Question

The function f is continuous on the closed interval [1,15] and has the values shown on the table above. Let g(x) = ∫f(t) dt [1,x]. Using the intervals [1,3], [3,6], [6,10], [10,15], what is the approximation of g(15) – g(1) obtained from a left Riemann Sum?

t: 1 3 6 10 15
f(t) 2 3 4 2 -1

Answer 1

Hello there.

The function f is continuous on the closed interval [1,15] and has the values shown on the table above.
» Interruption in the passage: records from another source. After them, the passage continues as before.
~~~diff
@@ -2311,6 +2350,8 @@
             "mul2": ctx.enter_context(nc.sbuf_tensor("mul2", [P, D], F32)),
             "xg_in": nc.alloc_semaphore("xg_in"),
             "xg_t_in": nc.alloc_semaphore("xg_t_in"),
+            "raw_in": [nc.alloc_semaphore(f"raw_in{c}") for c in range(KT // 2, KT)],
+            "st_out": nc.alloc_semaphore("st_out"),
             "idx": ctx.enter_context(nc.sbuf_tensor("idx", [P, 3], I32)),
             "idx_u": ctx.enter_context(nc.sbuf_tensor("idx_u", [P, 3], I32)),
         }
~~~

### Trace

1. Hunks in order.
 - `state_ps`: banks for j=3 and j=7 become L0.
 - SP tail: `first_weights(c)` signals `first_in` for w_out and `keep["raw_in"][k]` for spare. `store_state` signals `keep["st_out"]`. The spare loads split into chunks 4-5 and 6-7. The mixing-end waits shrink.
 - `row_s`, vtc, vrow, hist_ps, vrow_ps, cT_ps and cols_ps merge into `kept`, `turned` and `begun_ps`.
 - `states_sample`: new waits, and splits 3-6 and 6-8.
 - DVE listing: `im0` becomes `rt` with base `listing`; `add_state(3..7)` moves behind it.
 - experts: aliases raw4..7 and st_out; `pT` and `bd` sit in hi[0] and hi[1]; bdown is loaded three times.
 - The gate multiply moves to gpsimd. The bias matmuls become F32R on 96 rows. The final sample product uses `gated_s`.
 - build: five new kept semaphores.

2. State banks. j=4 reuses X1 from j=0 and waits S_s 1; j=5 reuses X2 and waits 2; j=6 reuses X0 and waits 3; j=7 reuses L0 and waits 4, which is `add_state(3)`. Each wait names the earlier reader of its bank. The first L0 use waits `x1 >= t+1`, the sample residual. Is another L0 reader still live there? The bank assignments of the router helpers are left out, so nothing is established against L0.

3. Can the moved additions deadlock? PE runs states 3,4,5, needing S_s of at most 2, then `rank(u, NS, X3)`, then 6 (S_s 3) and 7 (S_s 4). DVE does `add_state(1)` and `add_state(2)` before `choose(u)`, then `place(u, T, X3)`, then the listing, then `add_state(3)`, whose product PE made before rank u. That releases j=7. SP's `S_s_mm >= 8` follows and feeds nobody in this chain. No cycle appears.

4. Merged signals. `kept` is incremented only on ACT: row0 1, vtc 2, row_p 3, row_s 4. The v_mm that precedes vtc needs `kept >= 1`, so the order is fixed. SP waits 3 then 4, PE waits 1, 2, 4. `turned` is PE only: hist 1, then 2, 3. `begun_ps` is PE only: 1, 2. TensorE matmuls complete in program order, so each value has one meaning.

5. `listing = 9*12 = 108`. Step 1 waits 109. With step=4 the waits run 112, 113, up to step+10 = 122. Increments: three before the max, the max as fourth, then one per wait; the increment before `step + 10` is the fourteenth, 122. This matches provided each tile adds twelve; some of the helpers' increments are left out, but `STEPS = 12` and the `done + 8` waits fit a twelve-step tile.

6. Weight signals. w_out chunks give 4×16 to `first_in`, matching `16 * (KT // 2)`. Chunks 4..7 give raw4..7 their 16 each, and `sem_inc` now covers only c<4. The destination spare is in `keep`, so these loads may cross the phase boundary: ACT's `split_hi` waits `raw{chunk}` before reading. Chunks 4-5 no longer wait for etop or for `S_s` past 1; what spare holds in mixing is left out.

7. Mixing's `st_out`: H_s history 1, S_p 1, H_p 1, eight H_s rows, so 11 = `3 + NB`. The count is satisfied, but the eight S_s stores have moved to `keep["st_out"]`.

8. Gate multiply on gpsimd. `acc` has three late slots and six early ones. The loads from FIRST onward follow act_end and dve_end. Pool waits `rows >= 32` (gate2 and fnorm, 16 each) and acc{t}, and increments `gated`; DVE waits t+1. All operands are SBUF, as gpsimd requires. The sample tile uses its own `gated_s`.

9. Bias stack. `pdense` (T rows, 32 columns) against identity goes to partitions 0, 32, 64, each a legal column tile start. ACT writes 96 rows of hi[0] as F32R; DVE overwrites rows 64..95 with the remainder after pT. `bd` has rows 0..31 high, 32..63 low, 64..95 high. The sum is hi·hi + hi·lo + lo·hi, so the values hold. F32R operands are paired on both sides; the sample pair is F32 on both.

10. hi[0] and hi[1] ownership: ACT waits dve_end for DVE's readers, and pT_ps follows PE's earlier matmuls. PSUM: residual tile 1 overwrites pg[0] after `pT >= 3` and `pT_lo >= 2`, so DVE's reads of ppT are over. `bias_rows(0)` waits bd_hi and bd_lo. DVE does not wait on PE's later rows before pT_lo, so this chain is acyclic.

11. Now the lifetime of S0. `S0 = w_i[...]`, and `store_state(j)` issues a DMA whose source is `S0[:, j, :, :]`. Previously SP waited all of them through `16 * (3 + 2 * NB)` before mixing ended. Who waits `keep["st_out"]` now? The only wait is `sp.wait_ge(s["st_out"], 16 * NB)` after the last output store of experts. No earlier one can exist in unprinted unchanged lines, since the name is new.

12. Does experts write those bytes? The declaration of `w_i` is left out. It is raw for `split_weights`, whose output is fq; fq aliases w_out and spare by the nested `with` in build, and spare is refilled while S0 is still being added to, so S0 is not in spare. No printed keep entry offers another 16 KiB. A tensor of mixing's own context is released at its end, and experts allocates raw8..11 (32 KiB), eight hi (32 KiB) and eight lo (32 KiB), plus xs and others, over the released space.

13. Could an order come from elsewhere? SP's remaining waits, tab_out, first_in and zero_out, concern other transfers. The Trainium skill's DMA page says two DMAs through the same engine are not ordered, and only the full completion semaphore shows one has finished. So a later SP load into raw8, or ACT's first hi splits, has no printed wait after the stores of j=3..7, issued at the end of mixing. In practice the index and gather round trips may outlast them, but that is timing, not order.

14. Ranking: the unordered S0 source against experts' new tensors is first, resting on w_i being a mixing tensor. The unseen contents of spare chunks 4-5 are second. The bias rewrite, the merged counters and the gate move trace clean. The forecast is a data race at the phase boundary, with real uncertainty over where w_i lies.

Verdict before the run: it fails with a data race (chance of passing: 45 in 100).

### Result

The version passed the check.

Let g(x) = ∫f(t) dt [1,x]. Using the intervals [1,3], [3,6], [6,10], [10,15], what is the approximation of g(15) – g(1) obtained from a left Riemann Sum?
t: 1 3 6 10 15
f(t) 2 3 4 2 -1

39.

Answer 2

We're looking for the two values being subtracted here. One of these values is easy to find:

g(1) = ∫f(t)dt = 0
since taking the integral over an interval of length 0 is 0.
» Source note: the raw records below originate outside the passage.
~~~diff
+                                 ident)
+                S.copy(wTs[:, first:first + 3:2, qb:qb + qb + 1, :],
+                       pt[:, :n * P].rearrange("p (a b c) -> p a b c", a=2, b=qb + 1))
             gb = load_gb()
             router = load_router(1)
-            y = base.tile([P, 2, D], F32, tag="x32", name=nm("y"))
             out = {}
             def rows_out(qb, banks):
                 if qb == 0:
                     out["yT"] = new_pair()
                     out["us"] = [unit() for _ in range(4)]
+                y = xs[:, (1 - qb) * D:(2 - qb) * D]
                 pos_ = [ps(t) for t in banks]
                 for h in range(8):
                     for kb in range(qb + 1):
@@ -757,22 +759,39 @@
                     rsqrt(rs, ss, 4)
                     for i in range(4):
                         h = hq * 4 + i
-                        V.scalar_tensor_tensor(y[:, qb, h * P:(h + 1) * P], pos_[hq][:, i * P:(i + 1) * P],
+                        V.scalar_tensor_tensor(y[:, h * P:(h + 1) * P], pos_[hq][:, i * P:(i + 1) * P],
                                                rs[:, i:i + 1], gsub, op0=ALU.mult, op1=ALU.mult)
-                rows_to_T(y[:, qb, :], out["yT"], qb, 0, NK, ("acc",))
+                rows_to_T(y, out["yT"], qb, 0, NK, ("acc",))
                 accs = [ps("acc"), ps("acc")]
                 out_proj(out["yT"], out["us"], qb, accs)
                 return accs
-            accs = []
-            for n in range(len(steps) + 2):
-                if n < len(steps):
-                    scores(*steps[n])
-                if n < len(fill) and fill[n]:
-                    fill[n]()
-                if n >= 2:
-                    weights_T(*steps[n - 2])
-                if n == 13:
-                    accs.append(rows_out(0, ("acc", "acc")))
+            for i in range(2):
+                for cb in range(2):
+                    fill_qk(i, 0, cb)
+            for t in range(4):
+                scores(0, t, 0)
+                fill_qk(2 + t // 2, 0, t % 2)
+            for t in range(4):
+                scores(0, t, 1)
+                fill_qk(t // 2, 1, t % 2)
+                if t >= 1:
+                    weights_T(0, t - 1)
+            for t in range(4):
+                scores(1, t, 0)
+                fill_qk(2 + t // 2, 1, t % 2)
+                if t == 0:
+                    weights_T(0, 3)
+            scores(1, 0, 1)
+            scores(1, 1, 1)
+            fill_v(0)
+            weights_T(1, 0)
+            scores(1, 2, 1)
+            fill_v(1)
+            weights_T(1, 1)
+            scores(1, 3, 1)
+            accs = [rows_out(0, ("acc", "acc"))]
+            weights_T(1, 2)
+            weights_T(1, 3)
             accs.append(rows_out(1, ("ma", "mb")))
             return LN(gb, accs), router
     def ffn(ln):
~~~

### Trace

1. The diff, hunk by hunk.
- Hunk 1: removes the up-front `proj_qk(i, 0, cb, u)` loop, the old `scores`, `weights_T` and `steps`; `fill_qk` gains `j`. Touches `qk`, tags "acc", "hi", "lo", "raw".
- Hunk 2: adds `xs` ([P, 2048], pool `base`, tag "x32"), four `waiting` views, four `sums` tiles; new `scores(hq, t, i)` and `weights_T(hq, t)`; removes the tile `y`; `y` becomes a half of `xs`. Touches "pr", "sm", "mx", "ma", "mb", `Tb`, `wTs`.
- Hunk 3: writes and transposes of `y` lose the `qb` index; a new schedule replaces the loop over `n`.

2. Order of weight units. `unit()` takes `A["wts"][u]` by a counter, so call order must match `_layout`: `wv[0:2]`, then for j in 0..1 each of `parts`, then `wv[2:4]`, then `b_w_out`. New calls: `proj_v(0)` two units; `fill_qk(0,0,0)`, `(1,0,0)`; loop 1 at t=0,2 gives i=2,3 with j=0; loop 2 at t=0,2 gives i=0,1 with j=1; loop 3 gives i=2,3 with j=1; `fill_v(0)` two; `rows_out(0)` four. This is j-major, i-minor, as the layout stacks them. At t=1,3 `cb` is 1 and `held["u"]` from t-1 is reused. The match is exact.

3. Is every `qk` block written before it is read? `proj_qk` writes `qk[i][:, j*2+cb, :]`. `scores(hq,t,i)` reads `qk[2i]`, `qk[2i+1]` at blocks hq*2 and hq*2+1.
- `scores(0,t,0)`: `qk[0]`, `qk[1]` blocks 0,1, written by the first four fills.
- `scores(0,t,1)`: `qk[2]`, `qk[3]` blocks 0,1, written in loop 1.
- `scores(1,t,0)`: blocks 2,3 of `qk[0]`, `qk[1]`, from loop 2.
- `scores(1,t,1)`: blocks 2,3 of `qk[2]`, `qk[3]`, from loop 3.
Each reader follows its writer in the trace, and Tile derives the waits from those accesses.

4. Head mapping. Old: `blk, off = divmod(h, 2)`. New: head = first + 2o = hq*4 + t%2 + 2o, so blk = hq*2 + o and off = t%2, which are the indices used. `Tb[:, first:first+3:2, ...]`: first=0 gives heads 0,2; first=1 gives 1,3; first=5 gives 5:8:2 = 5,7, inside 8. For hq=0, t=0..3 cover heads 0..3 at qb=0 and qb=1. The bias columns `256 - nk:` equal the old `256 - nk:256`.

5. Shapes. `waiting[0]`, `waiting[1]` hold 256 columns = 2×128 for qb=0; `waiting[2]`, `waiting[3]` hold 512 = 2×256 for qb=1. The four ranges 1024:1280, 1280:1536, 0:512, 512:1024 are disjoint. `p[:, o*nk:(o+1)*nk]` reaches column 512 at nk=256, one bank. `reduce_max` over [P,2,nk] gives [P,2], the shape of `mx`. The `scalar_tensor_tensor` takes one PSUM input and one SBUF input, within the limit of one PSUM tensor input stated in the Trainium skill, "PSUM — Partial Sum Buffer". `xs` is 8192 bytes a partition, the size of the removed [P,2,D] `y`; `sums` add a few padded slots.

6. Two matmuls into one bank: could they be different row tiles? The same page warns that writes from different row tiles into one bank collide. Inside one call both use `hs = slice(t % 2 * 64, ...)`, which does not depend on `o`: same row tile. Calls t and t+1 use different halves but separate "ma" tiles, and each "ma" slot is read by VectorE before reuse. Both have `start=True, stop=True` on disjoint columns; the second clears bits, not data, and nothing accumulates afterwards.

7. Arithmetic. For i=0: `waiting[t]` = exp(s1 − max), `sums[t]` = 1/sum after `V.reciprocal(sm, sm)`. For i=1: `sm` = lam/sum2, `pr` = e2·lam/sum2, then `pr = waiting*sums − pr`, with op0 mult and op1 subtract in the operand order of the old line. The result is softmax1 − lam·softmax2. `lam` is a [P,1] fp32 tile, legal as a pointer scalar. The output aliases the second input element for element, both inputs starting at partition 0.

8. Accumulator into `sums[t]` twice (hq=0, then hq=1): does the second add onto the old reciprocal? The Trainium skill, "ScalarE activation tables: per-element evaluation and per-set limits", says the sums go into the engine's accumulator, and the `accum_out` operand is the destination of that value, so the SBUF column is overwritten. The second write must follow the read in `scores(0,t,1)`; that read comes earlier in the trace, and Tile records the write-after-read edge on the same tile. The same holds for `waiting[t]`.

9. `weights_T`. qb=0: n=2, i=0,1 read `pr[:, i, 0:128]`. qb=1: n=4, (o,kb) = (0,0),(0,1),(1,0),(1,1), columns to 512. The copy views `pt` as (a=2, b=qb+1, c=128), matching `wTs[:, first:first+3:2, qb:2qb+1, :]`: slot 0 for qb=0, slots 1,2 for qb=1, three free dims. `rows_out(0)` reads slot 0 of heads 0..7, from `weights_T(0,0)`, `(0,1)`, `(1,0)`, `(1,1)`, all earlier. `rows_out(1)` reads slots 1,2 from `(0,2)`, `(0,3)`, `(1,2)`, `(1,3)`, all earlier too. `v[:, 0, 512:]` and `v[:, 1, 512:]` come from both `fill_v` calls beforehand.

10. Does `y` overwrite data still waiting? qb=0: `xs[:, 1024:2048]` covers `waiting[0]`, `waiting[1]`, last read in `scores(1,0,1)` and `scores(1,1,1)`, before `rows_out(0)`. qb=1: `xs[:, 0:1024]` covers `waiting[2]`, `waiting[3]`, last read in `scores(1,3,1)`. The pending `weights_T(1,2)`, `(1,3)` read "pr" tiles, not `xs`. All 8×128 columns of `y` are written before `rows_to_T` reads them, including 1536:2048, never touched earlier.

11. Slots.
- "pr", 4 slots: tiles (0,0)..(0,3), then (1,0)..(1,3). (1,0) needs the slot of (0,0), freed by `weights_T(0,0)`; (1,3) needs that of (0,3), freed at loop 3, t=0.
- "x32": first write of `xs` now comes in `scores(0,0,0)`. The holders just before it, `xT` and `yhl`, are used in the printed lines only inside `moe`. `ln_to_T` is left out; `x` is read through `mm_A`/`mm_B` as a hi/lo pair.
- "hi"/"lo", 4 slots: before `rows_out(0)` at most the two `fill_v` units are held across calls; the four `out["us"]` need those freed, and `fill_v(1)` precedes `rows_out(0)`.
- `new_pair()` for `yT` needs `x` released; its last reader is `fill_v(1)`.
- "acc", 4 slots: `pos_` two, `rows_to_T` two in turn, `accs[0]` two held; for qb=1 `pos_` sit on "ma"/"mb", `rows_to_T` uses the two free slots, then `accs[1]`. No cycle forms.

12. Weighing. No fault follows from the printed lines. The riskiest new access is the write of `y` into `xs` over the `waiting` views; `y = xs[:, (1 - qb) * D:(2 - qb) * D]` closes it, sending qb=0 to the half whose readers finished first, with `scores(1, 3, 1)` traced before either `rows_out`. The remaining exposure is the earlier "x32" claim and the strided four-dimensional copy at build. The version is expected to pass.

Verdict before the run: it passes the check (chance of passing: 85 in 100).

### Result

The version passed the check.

The other value we find by taking a Left Riemann Sum, which means that we divide the interval [1,15] into the intervals listed above and find the area of rectangles over those regions:

Each integral breaks down like so:

(3-1)*f(1)=4

(6-3)*f(3)=9

(10-6)*f(6)=16

(15-10)*f(10)=10.

So, the sum of all these integrals is 39, which means g(15)=39.

Then, g(15)-g(1)=39-0=39.

I hope my answer has come to your help. God bless and have a nice day ahead!